Writing to Matrix Market#

std::ofstream stream("output.mtx");
gko::write_raw(stream, data);

write_raw writes the Matrix Market header (including dimensions and non-zero count) followed by all triples. The symmetric flag is inferred from the data if present.

There is also a gko::write helper that accepts any Ginkgo matrix directly, without needing an intermediate matrix_data:

auto csr = gko::matrix::Csr<double, int>::create(exec);
// ... fill csr ...
gko::write(stream, csr);

Constructing matrices from matrix_data#

Every Ginkgo sparse matrix format implements a read(matrix_data) method. Pass the assembled data to construct the matrix in any format:

auto csr = gko::matrix::Csr<double, int>::create(exec);
csr->read(data);

auto coo = gko::matrix::Coo<double, int>::create(exec);
coo->read(data);

After read, the matrix lives on exec. If exec is a GPU executor, read copies the data from host to device internally — no manual transfer is needed. The data object on the host remains valid after read and can be reused or discarded.

Attention

read overwrites any dimensions set on the matrix at construction time; the dimensions from matrix_data take precedence.
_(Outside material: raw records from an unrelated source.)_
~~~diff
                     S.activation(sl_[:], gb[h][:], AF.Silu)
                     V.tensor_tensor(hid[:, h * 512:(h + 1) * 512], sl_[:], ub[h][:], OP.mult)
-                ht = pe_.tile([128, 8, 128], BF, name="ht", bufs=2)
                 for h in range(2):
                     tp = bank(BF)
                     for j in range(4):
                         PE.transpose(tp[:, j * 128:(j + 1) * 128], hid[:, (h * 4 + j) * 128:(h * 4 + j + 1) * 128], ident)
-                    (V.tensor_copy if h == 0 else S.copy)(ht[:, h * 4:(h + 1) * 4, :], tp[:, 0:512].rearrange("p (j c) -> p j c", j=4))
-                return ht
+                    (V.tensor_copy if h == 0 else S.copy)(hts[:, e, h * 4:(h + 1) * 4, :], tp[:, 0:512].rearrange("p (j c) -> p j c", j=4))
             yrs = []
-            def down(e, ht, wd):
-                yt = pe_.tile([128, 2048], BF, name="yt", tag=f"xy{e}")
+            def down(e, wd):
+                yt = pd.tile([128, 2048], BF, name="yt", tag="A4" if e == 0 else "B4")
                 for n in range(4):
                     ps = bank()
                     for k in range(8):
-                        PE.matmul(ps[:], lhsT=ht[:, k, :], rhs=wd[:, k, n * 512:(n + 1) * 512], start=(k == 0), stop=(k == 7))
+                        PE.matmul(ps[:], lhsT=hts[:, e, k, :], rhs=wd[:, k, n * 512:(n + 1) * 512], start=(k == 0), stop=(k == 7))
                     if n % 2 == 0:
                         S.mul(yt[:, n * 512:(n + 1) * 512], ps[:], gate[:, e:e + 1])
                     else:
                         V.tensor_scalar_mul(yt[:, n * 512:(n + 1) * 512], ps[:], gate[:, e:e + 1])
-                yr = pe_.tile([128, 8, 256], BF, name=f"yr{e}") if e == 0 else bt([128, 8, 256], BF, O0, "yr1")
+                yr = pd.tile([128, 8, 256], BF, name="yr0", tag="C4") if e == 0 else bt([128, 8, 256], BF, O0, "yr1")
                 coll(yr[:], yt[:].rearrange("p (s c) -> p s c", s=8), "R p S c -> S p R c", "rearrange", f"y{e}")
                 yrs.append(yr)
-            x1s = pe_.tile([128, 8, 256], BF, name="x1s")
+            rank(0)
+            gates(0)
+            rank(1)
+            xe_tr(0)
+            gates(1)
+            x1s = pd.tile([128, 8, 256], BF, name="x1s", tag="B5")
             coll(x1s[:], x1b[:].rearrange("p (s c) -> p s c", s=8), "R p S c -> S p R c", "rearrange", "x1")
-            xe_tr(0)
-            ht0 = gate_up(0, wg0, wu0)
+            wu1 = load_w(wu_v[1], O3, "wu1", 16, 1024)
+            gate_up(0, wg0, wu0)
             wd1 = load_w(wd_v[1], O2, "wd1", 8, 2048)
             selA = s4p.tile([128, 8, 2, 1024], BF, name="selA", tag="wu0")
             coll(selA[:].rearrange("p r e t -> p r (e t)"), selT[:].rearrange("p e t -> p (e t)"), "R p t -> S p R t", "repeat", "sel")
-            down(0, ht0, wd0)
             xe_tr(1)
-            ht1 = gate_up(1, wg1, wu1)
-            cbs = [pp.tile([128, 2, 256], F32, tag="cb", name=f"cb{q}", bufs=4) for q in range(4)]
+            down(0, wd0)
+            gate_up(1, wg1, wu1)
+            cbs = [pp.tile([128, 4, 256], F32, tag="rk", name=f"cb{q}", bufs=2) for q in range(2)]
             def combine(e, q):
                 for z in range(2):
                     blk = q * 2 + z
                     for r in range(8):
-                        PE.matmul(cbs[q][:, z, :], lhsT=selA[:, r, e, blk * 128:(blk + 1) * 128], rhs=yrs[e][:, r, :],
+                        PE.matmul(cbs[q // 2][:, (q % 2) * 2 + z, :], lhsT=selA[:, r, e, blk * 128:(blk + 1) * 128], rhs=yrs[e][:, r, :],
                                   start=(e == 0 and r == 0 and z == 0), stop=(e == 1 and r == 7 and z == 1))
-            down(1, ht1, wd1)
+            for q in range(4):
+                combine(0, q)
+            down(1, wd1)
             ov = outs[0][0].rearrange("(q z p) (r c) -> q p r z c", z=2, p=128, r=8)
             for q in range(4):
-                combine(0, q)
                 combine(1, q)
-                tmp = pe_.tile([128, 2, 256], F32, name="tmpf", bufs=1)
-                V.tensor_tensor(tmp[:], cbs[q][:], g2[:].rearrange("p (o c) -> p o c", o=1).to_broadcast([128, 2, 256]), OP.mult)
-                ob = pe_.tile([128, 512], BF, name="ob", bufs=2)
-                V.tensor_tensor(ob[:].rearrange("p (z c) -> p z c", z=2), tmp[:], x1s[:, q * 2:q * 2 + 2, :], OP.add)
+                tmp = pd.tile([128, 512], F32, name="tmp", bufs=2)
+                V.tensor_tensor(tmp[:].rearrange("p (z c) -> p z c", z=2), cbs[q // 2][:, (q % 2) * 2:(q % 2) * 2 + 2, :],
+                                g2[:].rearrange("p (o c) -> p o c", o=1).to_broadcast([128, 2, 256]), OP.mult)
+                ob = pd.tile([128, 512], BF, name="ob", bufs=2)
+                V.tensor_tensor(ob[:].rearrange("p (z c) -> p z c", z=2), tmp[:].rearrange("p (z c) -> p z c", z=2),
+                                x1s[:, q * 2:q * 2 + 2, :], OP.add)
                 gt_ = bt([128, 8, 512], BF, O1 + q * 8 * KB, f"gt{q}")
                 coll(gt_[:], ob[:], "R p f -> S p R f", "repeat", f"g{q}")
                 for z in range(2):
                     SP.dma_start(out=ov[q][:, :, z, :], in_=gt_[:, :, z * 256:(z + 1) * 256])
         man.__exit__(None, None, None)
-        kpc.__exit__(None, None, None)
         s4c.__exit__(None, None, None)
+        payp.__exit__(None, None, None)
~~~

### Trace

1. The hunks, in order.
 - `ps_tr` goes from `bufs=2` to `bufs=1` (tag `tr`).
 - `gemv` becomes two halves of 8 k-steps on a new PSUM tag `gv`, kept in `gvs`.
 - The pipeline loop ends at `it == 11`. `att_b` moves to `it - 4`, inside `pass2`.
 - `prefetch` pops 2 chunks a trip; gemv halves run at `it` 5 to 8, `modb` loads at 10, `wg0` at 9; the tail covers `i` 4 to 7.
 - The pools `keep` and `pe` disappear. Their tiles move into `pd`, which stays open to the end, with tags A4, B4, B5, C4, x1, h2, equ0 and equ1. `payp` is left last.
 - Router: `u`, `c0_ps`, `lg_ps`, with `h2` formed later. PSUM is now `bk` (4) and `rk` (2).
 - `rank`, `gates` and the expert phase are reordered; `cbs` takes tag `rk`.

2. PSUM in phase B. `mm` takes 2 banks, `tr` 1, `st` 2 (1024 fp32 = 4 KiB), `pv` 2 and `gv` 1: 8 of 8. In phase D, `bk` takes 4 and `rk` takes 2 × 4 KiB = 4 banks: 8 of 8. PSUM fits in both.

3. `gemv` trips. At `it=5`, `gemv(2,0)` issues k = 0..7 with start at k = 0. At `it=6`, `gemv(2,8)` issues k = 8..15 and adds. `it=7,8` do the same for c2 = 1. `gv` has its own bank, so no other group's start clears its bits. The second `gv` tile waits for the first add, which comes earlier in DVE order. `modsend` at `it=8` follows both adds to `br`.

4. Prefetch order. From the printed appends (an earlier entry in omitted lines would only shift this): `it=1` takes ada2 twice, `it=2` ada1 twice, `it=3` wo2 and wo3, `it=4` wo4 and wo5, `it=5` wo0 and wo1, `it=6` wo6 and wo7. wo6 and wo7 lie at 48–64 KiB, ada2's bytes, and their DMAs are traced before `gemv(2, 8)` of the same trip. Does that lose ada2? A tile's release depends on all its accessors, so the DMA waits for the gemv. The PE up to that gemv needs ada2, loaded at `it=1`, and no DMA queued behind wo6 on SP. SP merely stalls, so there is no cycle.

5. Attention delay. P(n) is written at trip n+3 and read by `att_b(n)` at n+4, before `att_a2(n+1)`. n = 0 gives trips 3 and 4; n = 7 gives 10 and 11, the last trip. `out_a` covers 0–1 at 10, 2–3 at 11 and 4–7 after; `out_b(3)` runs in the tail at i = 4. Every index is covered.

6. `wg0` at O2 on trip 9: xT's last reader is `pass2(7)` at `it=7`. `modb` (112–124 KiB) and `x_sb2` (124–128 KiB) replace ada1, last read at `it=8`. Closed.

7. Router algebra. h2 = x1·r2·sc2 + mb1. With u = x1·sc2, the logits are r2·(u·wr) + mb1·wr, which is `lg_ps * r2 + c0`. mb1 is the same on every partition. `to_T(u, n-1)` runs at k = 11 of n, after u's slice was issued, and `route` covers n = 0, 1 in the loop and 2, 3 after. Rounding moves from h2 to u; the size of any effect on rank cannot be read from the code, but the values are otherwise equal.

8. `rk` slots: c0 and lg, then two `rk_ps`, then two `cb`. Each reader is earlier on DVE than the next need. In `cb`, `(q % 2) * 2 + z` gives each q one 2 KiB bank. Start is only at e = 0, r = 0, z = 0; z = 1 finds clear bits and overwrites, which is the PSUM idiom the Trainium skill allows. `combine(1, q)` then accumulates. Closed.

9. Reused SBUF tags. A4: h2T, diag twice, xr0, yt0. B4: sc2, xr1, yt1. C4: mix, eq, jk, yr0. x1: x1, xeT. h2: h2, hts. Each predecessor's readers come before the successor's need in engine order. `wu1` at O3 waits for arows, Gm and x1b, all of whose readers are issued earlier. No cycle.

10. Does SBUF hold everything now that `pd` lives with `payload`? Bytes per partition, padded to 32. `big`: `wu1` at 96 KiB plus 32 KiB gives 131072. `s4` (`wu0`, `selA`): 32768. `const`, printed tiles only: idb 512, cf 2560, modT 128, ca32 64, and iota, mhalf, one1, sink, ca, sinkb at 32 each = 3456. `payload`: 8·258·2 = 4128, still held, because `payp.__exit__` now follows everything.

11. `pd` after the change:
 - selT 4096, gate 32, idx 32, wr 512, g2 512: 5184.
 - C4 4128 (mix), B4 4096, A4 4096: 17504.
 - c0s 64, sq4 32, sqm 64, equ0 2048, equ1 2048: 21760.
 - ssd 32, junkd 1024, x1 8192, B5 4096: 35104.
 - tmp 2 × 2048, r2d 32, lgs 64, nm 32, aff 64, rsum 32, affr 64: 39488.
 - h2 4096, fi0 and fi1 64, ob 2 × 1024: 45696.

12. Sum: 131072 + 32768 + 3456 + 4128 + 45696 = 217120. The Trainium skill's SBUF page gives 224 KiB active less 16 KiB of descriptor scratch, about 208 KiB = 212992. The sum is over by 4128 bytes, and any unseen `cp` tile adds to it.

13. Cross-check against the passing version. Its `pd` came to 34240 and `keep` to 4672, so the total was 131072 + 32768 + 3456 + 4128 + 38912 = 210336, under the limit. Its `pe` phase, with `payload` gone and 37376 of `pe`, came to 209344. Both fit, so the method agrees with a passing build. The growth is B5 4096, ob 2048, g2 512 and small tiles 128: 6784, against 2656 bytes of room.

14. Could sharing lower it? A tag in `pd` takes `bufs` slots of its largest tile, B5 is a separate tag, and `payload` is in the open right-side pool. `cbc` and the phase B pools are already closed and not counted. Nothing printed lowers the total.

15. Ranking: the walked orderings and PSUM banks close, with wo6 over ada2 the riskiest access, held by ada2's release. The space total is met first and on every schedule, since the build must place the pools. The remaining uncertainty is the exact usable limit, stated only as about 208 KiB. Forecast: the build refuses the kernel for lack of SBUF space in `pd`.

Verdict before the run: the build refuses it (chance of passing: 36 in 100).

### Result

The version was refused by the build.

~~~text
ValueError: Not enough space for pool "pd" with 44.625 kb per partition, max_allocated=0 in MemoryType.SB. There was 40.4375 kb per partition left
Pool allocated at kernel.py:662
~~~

device_matrix_data — assembly on the device#

For large matrices assembled directly on a GPU (for example, from a stencil kernel applied to a GPU-resident mesh), gko::device_matrix_data<V, I> is the GPU-side analog of matrix_data. It stores three separate arrays (row_idxs, col_idxs, values) in the executor’s memory space.

The two layouts differ deliberately:

  • matrix_data holds an array of structs: a std::vector<matrix_data_entry<V, I>> where each entry packs (row, col, value) together. Convenient for host-side incremental assembly and for sorting / deduplication, but each access touches three fields adjacent in memory.

  • device_matrix_data holds a struct of arrays: three independent device-resident arrays. Kernels that touch only one or two of them — say, just row_idxs and col_idxs for sparsity-pattern analysis — read coalesced contiguous memory and avoid pulling in the third array, which is essential for GPU memory-throughput performance.

gko::device_matrix_data<double, int> ddata{
    exec,               // CudaExecutor, HipExecutor, or DpcppExecutor
    gko::dim<2>{n, n},
    nnz                 // number of non-zeros (estimated or exact)
};
// Fill ddata.get_row_idxs(), ddata.get_col_idxs(), ddata.get_values()
// inside a device kernel.

After assembly, convert directly to a sparse format on the device — no host round-trip:

auto csr = gko::matrix::Csr<double, int>::create(exec);
csr->read(std::move(ddata));   // device → device; stays on GPU throughout

This avoids the host↔device transfer cost and reduces peak host memory usage for very large matrices.

When to assemble on host vs device#

Scenario

Recommended path

Reading a Matrix Market file from disk

Host: read_rawmatrix_datacsr->read(data)

FE/FD stencil, already on device

Device: fill device_matrix_data in a kernel → csr->read(ddata)

Small matrix for testing

Host: matrix_data with initializer list

Large matrix, GPU-resident application

Device to avoid PCIe round-trip

When in doubt, the host path is simpler and covers most use cases. Migrate to device_matrix_data only if profiling shows that the host↔device transfer is a bottleneck.